Orthotropic rotation-free thin shell elements

TL;DR

This paper introduces an efficient method for simulating orthotropic behavior in thin shell finite elements by transforming shape function derivatives, enabling accurate modeling of orthotropic materials with minimal computational overhead.

Contribution

A novel transformation approach for shape functions in rotation-free thin shell elements that efficiently incorporates orthotropic material behavior within existing finite element frameworks.

Findings

Accurately models wrinkling in orthotropic sheets with coarse meshes

Demonstrates minimal additional computational effort compared to isotropic models

Validates approach using standard shell deformation benchmarks

Abstract

A method to simulate orthotropic behaviour in thin shell finite elements is proposed. The approach is based on the transformation of shape function derivatives, resulting in a new orthogonal basis aligned to a specified preferred direction for all elements.
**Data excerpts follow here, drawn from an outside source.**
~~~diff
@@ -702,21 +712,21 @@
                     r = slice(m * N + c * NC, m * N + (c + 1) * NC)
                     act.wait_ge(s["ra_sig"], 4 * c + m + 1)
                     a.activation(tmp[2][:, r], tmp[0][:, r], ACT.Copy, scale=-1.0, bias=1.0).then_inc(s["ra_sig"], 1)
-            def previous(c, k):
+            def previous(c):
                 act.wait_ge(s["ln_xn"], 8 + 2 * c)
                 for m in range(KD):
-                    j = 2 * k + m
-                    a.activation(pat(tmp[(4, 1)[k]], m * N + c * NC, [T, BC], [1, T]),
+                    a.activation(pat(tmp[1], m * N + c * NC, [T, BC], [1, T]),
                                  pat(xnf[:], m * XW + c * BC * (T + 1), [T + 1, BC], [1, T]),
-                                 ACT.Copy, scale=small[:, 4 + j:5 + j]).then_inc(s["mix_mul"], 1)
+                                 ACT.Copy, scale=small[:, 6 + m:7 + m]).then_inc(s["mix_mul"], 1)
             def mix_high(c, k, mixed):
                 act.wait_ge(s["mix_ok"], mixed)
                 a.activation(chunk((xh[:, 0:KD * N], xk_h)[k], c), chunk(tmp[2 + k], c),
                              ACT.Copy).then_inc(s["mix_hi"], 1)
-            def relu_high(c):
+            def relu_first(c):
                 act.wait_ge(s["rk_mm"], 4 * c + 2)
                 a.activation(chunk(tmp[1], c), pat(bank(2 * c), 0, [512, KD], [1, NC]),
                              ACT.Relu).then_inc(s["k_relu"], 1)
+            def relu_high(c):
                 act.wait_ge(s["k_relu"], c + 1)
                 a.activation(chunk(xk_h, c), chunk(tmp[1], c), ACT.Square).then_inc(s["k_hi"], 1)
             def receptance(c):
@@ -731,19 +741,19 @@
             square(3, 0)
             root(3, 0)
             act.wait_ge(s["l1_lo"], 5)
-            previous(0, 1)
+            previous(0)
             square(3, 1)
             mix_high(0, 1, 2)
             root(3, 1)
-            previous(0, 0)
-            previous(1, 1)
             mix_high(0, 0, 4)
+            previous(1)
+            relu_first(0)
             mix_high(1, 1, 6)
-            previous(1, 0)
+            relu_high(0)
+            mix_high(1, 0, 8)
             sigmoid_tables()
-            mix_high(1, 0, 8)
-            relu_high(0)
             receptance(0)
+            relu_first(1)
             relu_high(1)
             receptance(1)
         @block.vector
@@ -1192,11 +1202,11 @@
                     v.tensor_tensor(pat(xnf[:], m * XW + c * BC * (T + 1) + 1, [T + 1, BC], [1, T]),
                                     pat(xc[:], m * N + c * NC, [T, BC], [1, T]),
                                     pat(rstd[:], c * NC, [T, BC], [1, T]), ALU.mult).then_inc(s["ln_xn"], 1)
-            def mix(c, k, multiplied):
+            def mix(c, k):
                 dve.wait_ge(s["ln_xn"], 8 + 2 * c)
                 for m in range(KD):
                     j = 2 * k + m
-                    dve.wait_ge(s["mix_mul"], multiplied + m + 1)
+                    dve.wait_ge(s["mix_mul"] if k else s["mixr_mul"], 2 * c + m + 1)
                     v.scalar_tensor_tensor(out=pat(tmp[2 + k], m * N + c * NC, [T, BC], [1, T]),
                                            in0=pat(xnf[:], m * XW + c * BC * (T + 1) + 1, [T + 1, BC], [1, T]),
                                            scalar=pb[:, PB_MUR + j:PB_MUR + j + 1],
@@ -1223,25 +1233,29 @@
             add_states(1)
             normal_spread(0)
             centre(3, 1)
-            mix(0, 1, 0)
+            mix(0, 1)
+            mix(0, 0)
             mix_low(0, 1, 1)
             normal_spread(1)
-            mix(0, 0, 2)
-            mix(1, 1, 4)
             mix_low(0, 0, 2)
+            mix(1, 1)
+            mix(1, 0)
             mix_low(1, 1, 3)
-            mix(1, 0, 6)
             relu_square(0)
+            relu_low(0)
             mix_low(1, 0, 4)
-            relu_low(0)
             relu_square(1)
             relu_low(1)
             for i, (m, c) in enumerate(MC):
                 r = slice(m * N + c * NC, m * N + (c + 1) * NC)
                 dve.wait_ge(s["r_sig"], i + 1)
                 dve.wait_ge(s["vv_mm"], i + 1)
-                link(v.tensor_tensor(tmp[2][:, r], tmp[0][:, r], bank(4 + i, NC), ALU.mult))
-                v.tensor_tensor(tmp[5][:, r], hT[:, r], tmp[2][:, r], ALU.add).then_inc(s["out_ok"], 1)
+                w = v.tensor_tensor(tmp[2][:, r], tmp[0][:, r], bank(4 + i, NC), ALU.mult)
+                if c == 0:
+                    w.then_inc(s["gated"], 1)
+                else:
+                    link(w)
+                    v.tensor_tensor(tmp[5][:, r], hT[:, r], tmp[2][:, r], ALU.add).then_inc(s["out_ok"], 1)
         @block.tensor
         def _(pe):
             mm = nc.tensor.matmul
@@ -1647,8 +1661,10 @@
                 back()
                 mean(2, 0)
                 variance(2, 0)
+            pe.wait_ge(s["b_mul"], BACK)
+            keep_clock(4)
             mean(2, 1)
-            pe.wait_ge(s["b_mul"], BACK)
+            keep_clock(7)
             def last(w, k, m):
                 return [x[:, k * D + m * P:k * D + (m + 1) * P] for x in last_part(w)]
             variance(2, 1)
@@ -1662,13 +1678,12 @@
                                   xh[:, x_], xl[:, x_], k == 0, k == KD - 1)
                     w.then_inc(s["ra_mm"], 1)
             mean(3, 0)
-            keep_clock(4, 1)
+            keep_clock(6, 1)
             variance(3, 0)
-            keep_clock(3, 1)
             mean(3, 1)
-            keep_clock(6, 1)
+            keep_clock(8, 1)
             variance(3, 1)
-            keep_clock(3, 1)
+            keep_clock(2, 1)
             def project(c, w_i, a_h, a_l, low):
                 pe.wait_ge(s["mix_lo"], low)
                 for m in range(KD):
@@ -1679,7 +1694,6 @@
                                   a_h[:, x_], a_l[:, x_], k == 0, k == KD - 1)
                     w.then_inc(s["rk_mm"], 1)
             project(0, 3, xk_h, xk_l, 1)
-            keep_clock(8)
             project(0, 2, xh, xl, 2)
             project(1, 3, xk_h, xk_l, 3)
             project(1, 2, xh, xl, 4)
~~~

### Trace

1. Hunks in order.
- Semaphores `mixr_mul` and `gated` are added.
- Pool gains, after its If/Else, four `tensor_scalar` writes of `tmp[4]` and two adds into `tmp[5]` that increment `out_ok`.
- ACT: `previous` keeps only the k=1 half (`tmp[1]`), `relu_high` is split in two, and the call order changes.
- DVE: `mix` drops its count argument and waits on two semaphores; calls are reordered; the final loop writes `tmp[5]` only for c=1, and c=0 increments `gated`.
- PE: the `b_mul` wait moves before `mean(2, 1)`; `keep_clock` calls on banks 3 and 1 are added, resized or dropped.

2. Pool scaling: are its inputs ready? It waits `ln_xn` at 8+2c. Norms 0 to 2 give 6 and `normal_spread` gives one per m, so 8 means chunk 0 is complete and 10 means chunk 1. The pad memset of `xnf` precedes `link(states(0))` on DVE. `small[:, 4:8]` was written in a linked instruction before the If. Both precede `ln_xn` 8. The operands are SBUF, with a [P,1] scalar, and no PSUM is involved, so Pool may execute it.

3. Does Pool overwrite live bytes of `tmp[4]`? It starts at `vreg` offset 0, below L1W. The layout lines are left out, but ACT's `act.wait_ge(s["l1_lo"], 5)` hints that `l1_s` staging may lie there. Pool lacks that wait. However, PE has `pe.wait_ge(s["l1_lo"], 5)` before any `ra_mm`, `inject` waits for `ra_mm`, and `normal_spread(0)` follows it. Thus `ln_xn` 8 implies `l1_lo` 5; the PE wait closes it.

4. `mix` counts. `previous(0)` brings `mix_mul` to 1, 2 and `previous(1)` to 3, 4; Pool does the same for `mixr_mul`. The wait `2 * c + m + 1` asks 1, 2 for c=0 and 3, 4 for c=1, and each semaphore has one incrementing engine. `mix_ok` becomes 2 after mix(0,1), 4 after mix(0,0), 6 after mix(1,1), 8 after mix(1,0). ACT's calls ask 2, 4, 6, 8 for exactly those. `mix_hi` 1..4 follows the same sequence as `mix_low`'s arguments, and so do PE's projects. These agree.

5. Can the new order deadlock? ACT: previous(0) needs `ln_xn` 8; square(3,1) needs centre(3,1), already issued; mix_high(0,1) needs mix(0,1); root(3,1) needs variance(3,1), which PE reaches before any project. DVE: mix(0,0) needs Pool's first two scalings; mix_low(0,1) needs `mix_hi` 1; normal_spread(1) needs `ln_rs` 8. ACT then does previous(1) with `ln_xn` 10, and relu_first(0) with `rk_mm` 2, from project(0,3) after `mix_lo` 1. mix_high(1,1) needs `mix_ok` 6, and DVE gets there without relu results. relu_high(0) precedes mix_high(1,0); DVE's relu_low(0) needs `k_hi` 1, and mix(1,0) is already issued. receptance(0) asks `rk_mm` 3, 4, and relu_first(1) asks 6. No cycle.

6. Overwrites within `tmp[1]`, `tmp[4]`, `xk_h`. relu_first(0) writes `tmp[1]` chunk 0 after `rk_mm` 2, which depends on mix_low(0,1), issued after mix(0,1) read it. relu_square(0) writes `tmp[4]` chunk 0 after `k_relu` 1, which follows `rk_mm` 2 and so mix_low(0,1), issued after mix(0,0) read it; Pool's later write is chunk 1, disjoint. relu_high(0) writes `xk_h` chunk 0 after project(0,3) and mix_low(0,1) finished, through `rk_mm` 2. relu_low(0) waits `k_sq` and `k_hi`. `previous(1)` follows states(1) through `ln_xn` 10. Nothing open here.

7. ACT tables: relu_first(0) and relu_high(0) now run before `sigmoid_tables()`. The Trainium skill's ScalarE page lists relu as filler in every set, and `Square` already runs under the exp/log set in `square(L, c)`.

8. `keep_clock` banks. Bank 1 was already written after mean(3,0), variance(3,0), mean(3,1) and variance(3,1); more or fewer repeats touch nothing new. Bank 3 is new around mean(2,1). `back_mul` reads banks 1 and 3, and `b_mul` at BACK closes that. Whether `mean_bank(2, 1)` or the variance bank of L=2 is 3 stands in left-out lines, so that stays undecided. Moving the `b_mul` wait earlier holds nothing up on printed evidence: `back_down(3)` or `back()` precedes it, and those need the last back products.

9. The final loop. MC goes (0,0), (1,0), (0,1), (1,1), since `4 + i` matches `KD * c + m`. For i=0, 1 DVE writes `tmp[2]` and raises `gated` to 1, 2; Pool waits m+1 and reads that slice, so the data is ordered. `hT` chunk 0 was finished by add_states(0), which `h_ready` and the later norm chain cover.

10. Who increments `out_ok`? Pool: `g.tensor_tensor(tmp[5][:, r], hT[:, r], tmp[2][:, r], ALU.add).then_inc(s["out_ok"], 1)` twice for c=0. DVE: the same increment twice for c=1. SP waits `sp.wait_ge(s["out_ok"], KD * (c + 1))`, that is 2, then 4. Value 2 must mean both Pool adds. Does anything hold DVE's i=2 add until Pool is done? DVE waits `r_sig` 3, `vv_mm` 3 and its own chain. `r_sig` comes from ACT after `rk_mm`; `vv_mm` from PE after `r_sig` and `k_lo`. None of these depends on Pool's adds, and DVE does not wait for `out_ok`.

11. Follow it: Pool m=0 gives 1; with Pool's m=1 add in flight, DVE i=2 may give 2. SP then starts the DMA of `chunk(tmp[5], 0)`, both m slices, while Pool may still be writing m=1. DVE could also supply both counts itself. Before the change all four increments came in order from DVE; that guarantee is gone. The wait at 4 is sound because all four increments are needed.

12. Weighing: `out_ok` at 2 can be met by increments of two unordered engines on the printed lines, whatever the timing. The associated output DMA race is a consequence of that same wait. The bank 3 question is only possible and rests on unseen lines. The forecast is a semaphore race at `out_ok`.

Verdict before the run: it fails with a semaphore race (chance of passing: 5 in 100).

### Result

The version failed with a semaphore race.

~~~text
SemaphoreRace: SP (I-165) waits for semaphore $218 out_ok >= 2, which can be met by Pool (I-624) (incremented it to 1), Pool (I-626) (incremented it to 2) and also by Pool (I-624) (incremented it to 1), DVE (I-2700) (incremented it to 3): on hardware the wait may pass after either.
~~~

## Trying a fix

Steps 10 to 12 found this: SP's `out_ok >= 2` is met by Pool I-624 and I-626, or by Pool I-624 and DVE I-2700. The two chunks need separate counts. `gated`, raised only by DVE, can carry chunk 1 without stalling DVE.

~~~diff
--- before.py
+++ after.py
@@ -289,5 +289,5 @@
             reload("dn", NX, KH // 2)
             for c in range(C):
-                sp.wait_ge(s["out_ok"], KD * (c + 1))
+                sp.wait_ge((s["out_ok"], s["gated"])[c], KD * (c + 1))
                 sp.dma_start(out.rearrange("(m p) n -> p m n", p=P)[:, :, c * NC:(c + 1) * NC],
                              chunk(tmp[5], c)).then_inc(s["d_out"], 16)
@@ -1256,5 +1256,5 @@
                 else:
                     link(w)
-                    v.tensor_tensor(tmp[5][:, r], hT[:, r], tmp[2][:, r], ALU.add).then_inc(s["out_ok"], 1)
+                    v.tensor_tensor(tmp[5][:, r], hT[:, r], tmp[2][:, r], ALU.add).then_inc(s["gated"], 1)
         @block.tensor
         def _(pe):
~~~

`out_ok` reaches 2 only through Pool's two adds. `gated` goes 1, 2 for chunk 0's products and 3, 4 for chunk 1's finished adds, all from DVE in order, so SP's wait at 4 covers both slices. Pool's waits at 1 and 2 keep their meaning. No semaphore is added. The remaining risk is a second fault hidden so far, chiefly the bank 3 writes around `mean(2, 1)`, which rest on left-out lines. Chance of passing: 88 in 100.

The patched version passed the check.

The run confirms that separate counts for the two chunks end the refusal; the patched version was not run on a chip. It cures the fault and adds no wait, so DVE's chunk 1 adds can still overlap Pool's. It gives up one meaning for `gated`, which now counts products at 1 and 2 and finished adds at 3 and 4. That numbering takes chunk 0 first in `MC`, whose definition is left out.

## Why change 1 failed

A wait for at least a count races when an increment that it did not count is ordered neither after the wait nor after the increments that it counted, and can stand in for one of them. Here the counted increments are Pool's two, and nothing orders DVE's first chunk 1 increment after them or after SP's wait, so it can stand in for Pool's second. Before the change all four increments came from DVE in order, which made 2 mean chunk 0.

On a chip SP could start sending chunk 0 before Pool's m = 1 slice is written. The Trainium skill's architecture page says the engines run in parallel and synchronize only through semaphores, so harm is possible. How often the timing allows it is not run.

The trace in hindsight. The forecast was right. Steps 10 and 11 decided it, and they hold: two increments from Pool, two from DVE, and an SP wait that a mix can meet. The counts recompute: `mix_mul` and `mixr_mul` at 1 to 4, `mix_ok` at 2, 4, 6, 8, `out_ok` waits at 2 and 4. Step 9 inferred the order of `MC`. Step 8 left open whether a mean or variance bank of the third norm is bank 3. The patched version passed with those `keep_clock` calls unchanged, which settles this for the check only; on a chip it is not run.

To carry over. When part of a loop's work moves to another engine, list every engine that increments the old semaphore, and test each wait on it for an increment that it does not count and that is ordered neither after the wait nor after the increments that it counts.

This transformation is carried out solely in the undeformed state leaving minimal additional impact on the computational effort expended to simulate orthotropic materials compared to isotropic, resulting in a straightforward and highly efficient implementation. This method is implemented for rotation-free triangular shells using the finite element framework built on the Kirchhoff--Love theory employing subdivision surfaces. The accuracy of this approach is demonstrated using the deformation of a pinched hemispherical shell (with a 18{\deg} hole) standard benchmark. To showcase the efficiency of this implementation, the wrinkling of orthotropic sheets under shear displacement is analyzed. It is found that orthotropic subdivision shells are able to capture the wrinkling behavior of sheets accurately for coarse meshes without the use of an additional wrinkling model.